Not being in a position to respond to a certificate or key management issue in the cloud can also spell disaster. In 2011, Netherlands-based certificate authority (CA) DigiNotar was hacked and hundreds of counterfeit certificates for high-profile web services were minted. As a result, DigiNotar and all certificates ever issued could no longer be trusted. The Dutch government went so far as stating it “denounced its trust” in DigiNotar and the CA subsequent went bankrupt. Thousands of enterprises could be vulnerable but only those that understood completely there use of certificates could respond authoritatively.
These and other challenges in regaining control over certificate and key populations and management in the cloud can be addressed with the very same security and operational best practices enterprises have developed managing on-premise systems. These best practices include the ability to:
• Discover certificates and encryption keys in use and those archived throughout cloud deployments and on systems used to access the cloud
• Monitor ongoing use and proper configuration across cloud systems
• Automate the renewal, provisioning, and configuration of certificates and encryption keys to cloud applications and users
• Report on where and how certificates and encryption keys are being used to maintain governance and compliance
Once established, an organization needs to test and audit its cloud-based certificate and key management controls. One good place to start is evaluating an organization’s ability to respond to a CA compromise against NIST recommendations. When another major certificate authority is breached, will you know where certificates are used throughout your production, test, and development clouds? Which certificates and keys are used to authenticate applications to SaaS services? Who has SSH access to the impacted systems? Could you then replace certificates quickly if necessary throughout your clouds and across a range of applications?

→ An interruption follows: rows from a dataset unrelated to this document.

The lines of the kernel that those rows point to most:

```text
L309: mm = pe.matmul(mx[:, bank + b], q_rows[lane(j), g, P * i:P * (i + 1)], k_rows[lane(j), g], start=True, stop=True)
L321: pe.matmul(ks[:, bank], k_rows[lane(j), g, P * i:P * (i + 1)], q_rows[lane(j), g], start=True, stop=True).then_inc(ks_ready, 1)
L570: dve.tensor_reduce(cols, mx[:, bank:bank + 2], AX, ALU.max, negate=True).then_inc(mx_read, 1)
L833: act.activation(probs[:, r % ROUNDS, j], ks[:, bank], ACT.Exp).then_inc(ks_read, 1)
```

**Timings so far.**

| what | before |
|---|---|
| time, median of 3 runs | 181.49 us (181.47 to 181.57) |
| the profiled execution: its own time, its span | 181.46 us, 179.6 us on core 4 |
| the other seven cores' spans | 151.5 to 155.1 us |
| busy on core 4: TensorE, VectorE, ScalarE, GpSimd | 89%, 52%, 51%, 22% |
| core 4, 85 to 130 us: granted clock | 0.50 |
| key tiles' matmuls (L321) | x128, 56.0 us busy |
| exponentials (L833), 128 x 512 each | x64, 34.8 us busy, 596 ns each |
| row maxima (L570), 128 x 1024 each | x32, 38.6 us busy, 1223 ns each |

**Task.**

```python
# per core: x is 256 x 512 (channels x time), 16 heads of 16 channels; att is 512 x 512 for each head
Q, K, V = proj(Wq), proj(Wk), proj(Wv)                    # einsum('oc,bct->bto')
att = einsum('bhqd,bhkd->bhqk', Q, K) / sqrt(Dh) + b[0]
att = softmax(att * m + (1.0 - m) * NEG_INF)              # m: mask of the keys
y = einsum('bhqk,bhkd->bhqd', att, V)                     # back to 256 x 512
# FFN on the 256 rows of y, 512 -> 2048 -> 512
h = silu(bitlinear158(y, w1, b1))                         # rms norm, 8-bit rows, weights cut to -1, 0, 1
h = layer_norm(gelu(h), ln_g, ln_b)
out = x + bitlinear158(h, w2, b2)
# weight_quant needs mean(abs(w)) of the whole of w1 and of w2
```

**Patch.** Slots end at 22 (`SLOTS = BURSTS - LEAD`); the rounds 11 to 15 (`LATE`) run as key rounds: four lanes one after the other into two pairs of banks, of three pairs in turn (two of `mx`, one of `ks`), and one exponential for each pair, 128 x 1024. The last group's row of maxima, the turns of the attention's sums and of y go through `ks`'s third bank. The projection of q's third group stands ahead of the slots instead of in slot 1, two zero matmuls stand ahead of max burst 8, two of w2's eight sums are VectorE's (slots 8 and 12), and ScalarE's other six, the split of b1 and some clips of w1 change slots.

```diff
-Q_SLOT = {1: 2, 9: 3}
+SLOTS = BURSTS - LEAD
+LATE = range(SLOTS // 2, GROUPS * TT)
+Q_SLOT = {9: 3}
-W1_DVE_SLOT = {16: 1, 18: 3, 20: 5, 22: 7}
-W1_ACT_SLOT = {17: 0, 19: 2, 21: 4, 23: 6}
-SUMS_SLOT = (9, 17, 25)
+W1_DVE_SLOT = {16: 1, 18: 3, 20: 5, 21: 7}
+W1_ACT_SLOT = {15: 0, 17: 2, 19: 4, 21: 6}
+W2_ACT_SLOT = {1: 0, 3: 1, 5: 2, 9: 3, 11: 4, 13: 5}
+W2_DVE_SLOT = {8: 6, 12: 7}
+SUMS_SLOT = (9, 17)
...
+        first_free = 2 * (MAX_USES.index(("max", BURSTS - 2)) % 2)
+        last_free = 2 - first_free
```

Of course, bringing certificate and encryption key management to the cloud is just one step in a journey to bring control and governance to your cloud strategy. But, it’s critically important because certificates and encryption keys provide the foundation of trust necessary to use cloud safely in the first place. Doing so addresses Gartner analyst John Pescatore’s recommendation to “get visibility into the system, the change controls and the vulnerabilities.” You’ll not only be able to confidently embrace the cloud but address the compliance and audit demands that regulators and your auditors are enforcing today and tomorrow.